Researchers at Mass General Brigham and the Dana-Farber Cancer Institute have developed and validated a noninvasive, AI-based tool that can predict disease progression in patients with oropharyngeal cancer. The innovation supports more personalized treatment decisions by identifying which patients are likely to benefit from intensified therapy, and which may safely receive less aggressive care.
The AI model focuses on predicting extranodal extension (ENE), a key prognostic factor in head and neck cancer. ENE occurs when cancer spreads beyond the lymph node into surrounding tissue and is associated with poorer outcomes. Until now, ENE could only be confirmed after surgical removal and pathological examination of lymph nodes.
“Our tool helps determine which patients may need multiple or intensified interventions, such as immunotherapy or additional chemotherapy, and which patients could be candidates for treatment de-escalation,” says senior author Benjamin Kann, MD, of the Artificial Intelligence in Medicine (AIM) Program at Mass General Brigham and radiation oncologist at Dana-Farber and Brigham and Women's Hospital. The research was recently published in the Journal of Clinical Oncology.
Addressing a clinical dilemma
Oropharyngeal cancer treatments, including surgery, radiotherapy and chemotherapy, are often effective but can be highly burdensome, with long-term side effects that affect swallowing, speech and quality of life. Clinicians therefore face a delicate balance: treating aggressively enough to control disease, while avoiding overtreatment where possible.
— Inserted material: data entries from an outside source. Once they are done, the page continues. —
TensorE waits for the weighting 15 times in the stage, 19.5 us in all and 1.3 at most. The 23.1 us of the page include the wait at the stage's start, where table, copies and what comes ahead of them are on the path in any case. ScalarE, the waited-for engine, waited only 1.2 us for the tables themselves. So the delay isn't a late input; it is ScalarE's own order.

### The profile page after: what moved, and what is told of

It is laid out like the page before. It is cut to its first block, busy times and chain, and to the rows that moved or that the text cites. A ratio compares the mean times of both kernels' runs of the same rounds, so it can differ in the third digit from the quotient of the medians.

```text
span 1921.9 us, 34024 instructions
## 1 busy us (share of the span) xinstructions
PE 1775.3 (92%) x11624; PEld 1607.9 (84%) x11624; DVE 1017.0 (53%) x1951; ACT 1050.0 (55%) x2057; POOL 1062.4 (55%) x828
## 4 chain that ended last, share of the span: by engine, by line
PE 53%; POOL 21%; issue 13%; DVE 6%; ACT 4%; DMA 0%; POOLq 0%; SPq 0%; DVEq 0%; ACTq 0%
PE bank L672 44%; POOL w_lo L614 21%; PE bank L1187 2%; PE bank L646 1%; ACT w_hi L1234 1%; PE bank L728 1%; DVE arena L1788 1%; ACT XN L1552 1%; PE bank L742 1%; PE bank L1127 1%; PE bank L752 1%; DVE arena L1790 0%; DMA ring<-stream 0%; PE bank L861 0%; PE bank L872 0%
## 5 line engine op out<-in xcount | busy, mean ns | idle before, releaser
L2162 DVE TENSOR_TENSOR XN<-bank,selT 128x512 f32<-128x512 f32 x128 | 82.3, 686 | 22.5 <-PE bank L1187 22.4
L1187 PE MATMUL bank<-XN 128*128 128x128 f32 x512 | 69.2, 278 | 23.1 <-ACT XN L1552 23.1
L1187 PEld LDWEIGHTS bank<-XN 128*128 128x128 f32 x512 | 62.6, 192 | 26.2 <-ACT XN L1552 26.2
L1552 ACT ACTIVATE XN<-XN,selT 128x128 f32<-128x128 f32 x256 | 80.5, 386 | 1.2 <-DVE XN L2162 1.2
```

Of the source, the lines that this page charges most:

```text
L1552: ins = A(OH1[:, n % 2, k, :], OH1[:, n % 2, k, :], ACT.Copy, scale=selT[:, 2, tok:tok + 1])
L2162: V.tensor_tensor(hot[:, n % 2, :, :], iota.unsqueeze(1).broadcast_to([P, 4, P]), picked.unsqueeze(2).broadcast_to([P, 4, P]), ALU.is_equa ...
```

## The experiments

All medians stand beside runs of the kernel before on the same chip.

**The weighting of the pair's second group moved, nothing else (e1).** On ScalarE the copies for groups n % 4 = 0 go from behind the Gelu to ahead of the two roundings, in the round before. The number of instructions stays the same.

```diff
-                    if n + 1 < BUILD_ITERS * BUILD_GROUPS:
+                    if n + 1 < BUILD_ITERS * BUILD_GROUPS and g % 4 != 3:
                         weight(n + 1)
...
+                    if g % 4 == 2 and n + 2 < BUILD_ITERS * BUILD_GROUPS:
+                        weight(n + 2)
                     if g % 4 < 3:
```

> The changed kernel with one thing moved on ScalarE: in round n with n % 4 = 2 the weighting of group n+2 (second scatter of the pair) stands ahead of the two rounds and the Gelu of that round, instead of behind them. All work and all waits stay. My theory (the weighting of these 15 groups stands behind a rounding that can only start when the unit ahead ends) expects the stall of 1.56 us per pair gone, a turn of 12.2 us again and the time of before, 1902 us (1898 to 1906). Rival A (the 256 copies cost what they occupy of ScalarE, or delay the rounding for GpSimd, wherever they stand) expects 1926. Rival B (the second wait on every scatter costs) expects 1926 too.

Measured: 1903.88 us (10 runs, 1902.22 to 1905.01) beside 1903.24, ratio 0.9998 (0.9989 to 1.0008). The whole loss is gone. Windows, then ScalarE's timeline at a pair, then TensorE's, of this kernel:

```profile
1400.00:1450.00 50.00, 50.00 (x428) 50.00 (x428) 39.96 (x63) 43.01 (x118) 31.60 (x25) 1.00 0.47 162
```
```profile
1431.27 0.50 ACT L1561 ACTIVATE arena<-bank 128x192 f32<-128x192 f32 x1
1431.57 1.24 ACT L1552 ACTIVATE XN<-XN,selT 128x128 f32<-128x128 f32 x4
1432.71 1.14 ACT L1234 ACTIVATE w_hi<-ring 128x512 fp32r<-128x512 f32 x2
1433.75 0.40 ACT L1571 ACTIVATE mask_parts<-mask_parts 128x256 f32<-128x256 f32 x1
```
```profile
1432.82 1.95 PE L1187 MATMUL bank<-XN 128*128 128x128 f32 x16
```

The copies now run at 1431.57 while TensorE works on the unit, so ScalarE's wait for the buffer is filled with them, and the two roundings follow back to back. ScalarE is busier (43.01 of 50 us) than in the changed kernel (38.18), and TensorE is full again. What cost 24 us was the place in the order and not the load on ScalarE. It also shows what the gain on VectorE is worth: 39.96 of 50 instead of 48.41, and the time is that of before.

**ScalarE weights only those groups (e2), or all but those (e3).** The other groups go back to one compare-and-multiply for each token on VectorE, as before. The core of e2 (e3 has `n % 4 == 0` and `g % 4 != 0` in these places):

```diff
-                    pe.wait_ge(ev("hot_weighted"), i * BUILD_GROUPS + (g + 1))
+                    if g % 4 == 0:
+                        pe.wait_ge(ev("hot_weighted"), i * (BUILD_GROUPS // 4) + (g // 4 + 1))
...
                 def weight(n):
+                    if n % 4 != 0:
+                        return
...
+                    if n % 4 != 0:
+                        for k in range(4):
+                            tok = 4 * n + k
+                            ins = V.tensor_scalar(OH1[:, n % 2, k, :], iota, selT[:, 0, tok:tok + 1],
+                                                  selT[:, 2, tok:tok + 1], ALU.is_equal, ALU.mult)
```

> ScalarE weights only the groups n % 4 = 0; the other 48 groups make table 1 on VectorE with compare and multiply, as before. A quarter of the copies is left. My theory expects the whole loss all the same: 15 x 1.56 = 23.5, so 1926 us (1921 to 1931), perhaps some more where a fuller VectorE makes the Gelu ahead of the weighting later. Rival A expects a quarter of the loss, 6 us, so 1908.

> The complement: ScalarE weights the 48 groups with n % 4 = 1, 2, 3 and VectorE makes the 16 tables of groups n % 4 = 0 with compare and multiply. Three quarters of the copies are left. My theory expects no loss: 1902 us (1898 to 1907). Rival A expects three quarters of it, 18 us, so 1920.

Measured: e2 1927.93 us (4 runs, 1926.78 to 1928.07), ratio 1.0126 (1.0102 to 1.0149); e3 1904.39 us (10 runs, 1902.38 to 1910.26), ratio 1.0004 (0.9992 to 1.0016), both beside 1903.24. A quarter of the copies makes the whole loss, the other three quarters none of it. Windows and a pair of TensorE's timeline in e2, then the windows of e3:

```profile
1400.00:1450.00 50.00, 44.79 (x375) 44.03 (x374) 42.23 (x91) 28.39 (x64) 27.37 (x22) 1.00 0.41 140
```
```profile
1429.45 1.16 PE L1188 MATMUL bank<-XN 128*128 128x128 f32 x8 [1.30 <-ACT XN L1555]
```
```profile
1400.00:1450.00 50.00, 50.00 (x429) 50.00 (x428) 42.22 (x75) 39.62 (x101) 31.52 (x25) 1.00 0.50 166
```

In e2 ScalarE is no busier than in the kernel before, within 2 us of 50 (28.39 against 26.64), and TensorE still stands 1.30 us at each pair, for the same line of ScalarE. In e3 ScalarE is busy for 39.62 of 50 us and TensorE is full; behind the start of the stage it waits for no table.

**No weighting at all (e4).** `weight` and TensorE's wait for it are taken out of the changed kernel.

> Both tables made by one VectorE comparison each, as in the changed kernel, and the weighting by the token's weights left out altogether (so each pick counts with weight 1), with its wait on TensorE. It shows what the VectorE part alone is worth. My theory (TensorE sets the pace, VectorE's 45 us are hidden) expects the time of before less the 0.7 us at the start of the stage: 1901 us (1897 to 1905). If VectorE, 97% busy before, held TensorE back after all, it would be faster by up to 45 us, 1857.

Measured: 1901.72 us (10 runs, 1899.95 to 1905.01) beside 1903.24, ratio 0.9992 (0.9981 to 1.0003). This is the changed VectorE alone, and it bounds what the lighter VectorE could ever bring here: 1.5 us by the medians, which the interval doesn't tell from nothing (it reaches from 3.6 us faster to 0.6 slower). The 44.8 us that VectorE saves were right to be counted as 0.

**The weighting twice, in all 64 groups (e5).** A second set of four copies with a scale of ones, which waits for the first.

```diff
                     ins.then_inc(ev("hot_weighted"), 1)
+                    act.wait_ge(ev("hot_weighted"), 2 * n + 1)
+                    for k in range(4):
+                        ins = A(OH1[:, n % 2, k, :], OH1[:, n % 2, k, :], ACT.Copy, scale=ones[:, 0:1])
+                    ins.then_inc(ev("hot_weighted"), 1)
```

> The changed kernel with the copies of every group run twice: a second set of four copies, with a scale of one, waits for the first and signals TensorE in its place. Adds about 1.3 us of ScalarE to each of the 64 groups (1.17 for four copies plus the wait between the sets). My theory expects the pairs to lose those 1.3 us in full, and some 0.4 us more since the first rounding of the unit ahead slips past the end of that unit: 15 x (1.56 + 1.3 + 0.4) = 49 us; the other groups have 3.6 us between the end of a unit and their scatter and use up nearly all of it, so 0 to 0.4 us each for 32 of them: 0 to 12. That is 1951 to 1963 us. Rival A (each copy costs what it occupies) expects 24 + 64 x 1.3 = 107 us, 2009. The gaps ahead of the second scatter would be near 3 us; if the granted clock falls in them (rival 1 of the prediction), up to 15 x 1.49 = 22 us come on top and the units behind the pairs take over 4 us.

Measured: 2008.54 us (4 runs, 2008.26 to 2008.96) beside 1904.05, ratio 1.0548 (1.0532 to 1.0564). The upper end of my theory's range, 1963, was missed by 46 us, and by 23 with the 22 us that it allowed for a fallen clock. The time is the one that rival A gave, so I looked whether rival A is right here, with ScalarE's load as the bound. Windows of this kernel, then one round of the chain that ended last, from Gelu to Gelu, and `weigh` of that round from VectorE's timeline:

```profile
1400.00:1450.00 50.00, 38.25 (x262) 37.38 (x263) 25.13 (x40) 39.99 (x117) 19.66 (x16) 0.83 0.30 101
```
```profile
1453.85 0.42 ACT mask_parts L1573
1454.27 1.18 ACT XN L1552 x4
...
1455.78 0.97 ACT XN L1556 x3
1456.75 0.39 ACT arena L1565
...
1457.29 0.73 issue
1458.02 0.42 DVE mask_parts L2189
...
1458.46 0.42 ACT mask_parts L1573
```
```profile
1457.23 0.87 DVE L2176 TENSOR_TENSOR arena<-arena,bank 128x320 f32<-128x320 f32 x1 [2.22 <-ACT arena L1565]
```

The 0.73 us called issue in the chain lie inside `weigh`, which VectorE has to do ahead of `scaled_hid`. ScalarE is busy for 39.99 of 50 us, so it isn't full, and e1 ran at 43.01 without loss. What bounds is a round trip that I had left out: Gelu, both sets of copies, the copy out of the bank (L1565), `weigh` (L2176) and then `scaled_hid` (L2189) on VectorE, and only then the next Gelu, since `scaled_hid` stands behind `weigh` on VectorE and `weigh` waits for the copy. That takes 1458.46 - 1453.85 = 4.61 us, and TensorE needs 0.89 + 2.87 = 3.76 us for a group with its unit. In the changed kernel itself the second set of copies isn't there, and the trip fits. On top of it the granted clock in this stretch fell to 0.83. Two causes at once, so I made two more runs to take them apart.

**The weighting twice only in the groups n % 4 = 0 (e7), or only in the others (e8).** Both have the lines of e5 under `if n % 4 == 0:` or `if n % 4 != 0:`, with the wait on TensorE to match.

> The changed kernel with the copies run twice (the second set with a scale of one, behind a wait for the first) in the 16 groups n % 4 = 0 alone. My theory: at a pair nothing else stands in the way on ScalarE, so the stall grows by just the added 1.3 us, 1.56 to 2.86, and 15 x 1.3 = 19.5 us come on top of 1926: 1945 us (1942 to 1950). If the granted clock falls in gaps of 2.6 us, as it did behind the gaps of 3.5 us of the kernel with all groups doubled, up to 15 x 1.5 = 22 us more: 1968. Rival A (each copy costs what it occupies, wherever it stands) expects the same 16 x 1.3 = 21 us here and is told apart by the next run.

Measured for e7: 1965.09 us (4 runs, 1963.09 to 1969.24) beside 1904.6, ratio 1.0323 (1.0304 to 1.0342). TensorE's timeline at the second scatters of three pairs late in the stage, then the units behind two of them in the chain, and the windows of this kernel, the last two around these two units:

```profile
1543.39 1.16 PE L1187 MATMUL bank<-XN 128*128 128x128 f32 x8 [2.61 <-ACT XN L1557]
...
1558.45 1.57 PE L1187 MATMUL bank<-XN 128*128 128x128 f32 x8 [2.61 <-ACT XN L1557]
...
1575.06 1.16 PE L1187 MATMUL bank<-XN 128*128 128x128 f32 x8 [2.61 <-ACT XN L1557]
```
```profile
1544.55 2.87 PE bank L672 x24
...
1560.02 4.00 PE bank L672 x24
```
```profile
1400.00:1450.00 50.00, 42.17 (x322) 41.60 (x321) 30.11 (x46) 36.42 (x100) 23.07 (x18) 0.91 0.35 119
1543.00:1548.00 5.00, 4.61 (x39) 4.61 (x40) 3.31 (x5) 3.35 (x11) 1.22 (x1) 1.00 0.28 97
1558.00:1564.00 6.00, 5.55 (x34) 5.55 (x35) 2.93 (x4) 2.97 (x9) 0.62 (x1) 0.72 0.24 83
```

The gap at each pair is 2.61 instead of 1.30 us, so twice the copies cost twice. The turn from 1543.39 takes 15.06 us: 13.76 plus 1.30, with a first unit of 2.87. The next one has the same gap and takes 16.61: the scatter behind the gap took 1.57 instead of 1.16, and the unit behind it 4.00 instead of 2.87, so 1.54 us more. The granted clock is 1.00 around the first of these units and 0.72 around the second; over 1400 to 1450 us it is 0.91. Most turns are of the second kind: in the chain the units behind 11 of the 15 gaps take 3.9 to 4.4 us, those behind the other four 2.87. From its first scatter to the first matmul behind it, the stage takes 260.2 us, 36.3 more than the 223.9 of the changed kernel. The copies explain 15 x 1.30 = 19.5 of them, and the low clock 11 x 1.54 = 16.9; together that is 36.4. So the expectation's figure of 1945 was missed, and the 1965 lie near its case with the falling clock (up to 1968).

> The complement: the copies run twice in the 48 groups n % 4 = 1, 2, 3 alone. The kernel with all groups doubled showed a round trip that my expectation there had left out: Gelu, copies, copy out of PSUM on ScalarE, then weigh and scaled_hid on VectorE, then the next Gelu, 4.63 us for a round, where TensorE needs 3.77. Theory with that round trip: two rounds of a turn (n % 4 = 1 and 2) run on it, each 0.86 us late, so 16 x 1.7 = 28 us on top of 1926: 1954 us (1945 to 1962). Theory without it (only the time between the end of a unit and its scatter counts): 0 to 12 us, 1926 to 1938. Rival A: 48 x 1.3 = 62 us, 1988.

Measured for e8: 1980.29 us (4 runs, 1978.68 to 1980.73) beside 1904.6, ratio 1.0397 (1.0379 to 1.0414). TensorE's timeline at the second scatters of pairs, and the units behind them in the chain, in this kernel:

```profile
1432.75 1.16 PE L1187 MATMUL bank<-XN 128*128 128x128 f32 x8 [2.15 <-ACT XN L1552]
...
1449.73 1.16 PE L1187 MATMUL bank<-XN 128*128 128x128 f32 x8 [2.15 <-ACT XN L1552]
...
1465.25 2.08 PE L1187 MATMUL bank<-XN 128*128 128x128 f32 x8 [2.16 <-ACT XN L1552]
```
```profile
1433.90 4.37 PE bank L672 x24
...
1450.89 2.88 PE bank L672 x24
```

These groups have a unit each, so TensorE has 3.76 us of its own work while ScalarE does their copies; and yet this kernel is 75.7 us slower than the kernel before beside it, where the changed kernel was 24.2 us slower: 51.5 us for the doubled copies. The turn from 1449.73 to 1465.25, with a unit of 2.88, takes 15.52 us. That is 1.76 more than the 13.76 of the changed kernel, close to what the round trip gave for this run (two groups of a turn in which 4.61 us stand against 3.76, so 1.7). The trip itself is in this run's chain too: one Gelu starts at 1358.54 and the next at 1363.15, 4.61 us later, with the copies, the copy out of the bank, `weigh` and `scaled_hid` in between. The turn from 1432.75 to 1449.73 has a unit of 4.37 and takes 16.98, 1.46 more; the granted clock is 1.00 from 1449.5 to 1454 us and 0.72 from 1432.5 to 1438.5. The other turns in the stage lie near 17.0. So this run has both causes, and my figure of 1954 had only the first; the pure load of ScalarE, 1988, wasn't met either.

Accurate risk stratification is essential, yet current staging systems provide limited insight into which patients are most at risk of disease spread. ENE is a strong indicator, but its reliance on invasive diagnostics has restricted its use in upfront treatment planning.
Imaging, AI and prognosis
To close this gap, the research team developed an AI algorithm that analyzes routine CT imaging data to estimate the number of lymph nodes affected by ENE, before treatment begins. This represents a significant advance, as the number of ENE-positive nodes correlates with prognosis and potential benefit from intensified therapy.
The model was trained and tested using CT scans from 1,733 patients with oropharyngeal carcinoma. Results showed that the AI tool could reliably predict uncontrolled cancer spread and poorer survival outcomes. When combined with existing clinical risk predictors, the AI-driven assessment significantly improved patient-level risk stratification.
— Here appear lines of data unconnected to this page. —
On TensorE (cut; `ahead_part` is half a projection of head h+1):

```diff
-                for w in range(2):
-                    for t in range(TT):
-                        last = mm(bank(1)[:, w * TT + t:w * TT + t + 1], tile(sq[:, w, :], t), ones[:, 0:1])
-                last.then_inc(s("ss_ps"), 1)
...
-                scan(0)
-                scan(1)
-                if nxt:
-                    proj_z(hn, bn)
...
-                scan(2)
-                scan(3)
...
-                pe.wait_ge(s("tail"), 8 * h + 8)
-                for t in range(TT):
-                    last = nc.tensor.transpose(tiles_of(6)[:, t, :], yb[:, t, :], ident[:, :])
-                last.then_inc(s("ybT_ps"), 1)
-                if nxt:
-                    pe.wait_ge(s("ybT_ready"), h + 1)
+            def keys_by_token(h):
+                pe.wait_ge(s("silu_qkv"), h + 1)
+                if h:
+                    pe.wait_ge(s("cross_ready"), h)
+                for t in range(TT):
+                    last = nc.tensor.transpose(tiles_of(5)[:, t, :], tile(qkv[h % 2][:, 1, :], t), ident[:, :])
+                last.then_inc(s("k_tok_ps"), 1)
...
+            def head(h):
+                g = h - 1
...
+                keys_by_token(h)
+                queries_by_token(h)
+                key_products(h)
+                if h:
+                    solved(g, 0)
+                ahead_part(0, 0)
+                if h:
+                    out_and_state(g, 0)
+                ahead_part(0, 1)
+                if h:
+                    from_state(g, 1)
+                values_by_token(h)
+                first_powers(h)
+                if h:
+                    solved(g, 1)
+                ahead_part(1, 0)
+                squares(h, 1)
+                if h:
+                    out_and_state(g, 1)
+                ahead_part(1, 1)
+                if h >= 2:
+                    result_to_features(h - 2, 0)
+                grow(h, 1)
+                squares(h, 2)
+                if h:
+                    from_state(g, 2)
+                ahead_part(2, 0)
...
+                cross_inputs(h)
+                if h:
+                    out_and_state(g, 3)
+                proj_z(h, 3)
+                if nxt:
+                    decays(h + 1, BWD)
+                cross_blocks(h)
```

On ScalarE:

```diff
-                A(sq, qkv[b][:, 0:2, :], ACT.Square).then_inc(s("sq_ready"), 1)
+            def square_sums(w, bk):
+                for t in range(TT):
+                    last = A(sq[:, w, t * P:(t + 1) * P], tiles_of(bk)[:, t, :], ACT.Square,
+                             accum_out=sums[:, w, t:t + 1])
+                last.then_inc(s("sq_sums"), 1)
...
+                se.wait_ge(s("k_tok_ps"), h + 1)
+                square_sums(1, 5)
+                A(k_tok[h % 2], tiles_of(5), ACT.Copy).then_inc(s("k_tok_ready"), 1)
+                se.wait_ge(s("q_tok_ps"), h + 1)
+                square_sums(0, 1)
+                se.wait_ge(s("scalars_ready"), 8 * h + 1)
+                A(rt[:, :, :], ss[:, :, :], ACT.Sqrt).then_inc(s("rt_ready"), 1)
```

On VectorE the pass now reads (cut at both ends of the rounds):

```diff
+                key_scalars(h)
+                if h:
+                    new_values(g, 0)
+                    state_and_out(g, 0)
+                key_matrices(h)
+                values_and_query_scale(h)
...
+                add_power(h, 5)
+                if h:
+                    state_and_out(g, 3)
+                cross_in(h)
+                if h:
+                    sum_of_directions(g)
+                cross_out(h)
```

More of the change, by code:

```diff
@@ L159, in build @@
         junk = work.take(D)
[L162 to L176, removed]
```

“The ability to predict the number of lymph nodes with ENE is entirely new,” Kann explains. “It provides a powerful prognostic biomarker that could enhance current staging systems and support more tailored treatment planning.”
Data-driven precision oncology
The study highlights how AI-enabled imaging analysis can unlock clinically relevant information hidden in standard diagnostic scans. By transforming routinely collected data into actionable insights, the tool fits squarely within the broader shift toward precision oncology and value-based care.
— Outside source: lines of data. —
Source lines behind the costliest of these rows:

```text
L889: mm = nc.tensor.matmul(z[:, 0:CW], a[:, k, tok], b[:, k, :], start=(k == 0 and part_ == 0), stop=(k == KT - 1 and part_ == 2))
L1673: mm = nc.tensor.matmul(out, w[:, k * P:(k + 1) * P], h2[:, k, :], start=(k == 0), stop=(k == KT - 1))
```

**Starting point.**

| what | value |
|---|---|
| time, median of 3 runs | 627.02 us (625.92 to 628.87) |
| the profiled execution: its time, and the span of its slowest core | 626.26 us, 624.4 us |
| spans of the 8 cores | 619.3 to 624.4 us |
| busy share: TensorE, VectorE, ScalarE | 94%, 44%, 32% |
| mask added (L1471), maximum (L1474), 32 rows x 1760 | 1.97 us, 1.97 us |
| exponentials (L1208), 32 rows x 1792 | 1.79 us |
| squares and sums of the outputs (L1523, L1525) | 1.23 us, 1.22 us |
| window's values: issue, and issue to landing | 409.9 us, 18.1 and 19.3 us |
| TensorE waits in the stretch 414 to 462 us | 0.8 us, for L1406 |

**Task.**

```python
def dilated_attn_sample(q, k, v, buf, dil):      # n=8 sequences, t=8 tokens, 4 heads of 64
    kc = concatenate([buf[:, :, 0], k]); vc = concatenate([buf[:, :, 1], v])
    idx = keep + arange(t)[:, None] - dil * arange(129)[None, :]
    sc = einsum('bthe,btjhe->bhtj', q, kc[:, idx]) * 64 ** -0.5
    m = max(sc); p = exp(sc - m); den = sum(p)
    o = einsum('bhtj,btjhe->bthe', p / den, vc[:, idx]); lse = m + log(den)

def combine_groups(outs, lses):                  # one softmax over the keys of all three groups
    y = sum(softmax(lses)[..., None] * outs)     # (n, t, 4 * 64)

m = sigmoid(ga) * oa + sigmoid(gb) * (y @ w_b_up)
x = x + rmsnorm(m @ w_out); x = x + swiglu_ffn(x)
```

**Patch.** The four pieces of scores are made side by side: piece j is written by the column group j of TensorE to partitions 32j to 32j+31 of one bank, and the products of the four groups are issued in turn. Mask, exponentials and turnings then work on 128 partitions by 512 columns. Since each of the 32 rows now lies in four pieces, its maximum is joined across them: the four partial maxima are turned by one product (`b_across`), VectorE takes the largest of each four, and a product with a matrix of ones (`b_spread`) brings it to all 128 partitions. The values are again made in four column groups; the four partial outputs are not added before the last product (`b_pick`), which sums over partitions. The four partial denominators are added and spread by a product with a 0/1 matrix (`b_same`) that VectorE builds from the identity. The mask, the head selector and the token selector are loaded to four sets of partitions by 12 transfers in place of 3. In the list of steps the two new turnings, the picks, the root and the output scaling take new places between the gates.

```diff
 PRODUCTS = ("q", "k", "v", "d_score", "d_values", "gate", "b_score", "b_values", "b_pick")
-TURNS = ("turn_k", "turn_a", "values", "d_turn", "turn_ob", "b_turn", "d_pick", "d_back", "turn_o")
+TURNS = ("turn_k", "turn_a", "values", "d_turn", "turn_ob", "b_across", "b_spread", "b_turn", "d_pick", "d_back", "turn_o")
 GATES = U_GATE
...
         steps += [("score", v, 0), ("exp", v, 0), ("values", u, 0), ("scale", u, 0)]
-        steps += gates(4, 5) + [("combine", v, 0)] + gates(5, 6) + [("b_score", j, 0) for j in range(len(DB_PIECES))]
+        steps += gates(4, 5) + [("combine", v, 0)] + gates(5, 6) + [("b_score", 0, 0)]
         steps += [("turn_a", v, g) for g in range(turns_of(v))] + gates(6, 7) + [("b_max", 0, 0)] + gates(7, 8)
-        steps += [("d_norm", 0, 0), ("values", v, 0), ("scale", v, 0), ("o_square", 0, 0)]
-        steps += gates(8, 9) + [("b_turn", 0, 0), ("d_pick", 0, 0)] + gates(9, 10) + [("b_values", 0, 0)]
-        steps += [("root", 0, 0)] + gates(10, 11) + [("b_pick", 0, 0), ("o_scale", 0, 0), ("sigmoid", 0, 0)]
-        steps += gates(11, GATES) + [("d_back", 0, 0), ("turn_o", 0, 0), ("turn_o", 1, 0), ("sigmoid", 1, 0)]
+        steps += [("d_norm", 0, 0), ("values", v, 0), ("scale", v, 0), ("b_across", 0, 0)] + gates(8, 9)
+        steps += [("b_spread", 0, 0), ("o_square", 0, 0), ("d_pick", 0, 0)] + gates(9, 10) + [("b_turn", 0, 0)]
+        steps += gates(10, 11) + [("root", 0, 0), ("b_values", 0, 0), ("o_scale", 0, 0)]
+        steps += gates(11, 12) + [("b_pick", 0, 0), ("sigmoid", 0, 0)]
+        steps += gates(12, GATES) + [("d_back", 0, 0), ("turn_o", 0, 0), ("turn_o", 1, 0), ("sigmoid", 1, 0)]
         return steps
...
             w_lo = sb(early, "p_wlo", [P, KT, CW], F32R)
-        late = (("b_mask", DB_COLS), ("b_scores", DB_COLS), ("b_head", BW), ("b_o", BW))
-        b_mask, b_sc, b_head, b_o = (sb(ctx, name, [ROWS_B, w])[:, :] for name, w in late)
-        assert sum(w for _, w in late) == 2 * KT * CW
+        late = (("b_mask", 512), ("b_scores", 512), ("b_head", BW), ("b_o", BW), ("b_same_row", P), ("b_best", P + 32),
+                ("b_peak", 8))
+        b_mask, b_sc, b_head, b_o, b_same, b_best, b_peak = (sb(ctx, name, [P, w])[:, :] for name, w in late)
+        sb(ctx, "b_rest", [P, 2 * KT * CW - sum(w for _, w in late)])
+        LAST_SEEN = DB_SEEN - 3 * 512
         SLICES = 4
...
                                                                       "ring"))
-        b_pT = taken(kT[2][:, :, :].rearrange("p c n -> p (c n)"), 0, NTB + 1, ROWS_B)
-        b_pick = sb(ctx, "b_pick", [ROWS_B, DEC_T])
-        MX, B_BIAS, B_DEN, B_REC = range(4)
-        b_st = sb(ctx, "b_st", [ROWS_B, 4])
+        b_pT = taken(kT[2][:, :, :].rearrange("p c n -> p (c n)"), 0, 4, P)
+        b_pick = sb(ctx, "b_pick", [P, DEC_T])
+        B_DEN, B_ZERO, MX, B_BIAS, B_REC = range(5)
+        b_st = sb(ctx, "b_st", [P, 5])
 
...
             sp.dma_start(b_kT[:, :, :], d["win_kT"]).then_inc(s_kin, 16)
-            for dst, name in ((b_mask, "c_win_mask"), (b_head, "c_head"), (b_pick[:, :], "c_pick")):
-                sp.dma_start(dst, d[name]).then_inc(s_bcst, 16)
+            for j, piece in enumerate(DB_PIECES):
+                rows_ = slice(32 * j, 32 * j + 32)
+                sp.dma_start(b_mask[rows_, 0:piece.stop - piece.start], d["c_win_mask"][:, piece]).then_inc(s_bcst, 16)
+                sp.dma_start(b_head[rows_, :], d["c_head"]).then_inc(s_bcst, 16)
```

Looking ahead, the researchers see potential for the AI model to guide enrollment in clinical trials, support shared decision-making and reduce unnecessary treatment-related toxicity. As digital tools become increasingly embedded in oncology workflows, innovations like this illustrate how AI can augment, not replace, clinical expertise, enabling more informed and individualized care for cancer patients.
Lung cancer AI-tool evaluated
Earlier this year British and Dutch researchers evaluated a South Korean AI tool to assess its ability to support lung cancer screening by analyzing low-dose CT scans. Using data from the UK Lung Cancer Screening (UKLS) trial, the study showed that the AI system can reliably identify scans without clinically relevant lung nodules, which make up the majority of cases. This significantly reduces the workload for radiologists, who currently face capacity shortages that hinder large-scale screening programmes. Importantly, all confirmed lung cancer cases were correctly flagged by the AI for further review, ensuring no diagnoses were missed.
The findings suggest that AI could help make population-based lung cancer screening more efficient, affordable and scalable. Researchers emphasize that high-quality imaging data and long-term follow-up were crucial for validation. The study represents a methodological milestone and supports the potential integration of AI into future lung cancer screening programmes.